About this task | Please repeat exactly the lines below from the one containing "- The earlier" down to the one containing "L37 (not run).", both included, and nothing else.

-------- Input

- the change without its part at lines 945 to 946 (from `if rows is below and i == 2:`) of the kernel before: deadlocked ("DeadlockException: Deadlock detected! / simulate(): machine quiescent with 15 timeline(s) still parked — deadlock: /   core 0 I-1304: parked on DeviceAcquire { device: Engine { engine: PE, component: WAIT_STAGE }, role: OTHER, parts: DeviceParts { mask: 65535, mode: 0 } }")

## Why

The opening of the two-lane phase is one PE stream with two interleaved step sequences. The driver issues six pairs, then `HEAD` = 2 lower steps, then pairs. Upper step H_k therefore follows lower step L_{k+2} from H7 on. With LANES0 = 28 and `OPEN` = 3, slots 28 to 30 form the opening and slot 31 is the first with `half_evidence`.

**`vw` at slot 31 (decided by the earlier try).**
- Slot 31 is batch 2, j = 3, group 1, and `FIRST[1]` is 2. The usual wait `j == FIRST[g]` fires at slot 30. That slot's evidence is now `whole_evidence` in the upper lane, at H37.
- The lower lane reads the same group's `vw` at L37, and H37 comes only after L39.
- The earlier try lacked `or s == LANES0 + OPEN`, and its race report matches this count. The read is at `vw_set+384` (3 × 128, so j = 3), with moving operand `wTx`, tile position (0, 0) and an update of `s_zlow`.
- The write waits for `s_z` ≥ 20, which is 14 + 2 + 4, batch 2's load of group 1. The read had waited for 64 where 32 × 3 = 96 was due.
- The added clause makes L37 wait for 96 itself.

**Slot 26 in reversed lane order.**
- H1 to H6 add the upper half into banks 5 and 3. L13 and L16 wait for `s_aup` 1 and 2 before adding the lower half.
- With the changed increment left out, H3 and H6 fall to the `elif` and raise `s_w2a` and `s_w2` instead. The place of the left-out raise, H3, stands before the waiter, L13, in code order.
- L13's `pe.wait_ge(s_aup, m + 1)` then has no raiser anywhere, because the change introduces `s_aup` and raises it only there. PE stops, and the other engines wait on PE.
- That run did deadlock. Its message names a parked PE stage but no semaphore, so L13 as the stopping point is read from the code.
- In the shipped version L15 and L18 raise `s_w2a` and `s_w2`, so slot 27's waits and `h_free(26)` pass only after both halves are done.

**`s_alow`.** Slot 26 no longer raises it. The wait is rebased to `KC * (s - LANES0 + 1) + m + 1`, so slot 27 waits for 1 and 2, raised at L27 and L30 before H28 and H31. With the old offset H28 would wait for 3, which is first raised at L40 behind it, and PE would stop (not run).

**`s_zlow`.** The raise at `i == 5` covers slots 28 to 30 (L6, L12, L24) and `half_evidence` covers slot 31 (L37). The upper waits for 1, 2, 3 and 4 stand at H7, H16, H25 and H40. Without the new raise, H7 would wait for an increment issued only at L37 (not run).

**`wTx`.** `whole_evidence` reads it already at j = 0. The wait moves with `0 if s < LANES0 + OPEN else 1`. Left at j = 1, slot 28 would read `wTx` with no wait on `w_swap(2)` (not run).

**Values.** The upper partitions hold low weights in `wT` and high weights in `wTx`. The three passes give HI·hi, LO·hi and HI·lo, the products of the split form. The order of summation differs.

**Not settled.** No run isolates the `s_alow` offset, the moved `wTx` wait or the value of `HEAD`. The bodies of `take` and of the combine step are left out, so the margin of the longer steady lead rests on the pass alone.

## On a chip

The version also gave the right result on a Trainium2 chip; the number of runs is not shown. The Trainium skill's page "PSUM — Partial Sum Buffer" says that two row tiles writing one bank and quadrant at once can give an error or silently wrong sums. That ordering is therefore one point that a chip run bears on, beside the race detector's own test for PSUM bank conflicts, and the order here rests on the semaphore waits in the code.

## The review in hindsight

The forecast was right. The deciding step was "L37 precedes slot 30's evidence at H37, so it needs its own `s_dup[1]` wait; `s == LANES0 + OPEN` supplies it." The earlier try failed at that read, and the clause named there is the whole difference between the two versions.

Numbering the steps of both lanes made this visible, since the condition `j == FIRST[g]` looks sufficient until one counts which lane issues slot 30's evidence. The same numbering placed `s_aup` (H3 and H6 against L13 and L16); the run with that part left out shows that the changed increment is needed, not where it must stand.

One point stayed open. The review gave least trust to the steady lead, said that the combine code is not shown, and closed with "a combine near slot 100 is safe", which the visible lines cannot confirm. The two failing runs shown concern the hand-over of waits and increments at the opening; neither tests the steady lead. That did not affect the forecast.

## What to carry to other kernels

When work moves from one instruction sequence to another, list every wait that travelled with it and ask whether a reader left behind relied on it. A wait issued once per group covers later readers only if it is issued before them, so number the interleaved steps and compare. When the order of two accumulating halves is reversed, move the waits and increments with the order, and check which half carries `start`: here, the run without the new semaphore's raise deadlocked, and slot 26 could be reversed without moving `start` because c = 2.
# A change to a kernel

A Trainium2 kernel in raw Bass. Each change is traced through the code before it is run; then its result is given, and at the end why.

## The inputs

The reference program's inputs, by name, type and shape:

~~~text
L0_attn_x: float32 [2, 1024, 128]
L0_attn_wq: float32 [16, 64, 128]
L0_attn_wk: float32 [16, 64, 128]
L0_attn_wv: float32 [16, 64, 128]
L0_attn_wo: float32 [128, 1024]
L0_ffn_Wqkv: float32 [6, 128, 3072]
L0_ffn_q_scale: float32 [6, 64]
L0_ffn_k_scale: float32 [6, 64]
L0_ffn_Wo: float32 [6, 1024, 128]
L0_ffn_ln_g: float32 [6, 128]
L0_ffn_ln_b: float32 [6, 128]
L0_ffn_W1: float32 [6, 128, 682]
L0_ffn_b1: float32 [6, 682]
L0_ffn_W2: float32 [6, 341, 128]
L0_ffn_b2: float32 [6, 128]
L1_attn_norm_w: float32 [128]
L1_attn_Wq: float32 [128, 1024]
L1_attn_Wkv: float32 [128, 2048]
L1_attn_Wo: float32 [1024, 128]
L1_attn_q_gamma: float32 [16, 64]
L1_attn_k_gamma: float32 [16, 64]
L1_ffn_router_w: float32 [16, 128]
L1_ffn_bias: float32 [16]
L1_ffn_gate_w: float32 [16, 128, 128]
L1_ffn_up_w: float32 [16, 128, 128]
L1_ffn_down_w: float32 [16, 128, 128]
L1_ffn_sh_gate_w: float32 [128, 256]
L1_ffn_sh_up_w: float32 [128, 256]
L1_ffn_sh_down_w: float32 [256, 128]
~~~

----------------

Task response |
- The earlier try lacked `or s == LANES0 + OPEN`, and its race report matches this count. The read is at `vw_set+384` (3 × 128, so j = 3), with moving operand `wTx`, tile position (0, 0) and an update of `s_zlow`.
- The write waits for `s_z` ≥ 20, which is 14 + 2 + 4, batch 2's load of group 1. The read had waited for 64 where 32 × 3 = 96 was due.
- The added clause makes L37 wait for 96 itself.

**Slot 26 in reversed lane order.**
- H1 to H6 add the upper half into banks 5 and 3. L13 and L16 wait for `s_aup` 1 and 2 before adding the lower half.
- With the changed increment left out, H3 and H6 fall to the `elif` and raise `s_w2a` and `s_w2` instead. The place of the left-out raise, H3, stands before the waiter, L13, in code order.
- L13's `pe.wait_ge(s_aup, m + 1)` then has no raiser anywhere, because the change introduces `s_aup` and raises it only there. PE stops, and the other engines wait on PE.
- That run did deadlock. Its message names a parked PE stage but no semaphore, so L13 as the stopping point is read from the code.
- In the shipped version L15 and L18 raise `s_w2a` and `s_w2`, so slot 27's waits and `h_free(26)` pass only after both halves are done.

**`s_alow`.** Slot 26 no longer raises it. The wait is rebased to `KC * (s - LANES0 + 1) + m + 1`, so slot 27 waits for 1 and 2, raised at L27 and L30 before H28 and H31. With the old offset H28 would wait for 3, which is first raised at L40 behind it, and PE would stop (not run).

**`s_zlow`.** The raise at `i == 5` covers slots 28 to 30 (L6, L12, L24) and `half_evidence` covers slot 31 (L37). The upper waits for 1, 2, 3 and 4 stand at H7, H16, H25 and H40. Without the new raise, H7 would wait for an increment issued only at L37 (not run).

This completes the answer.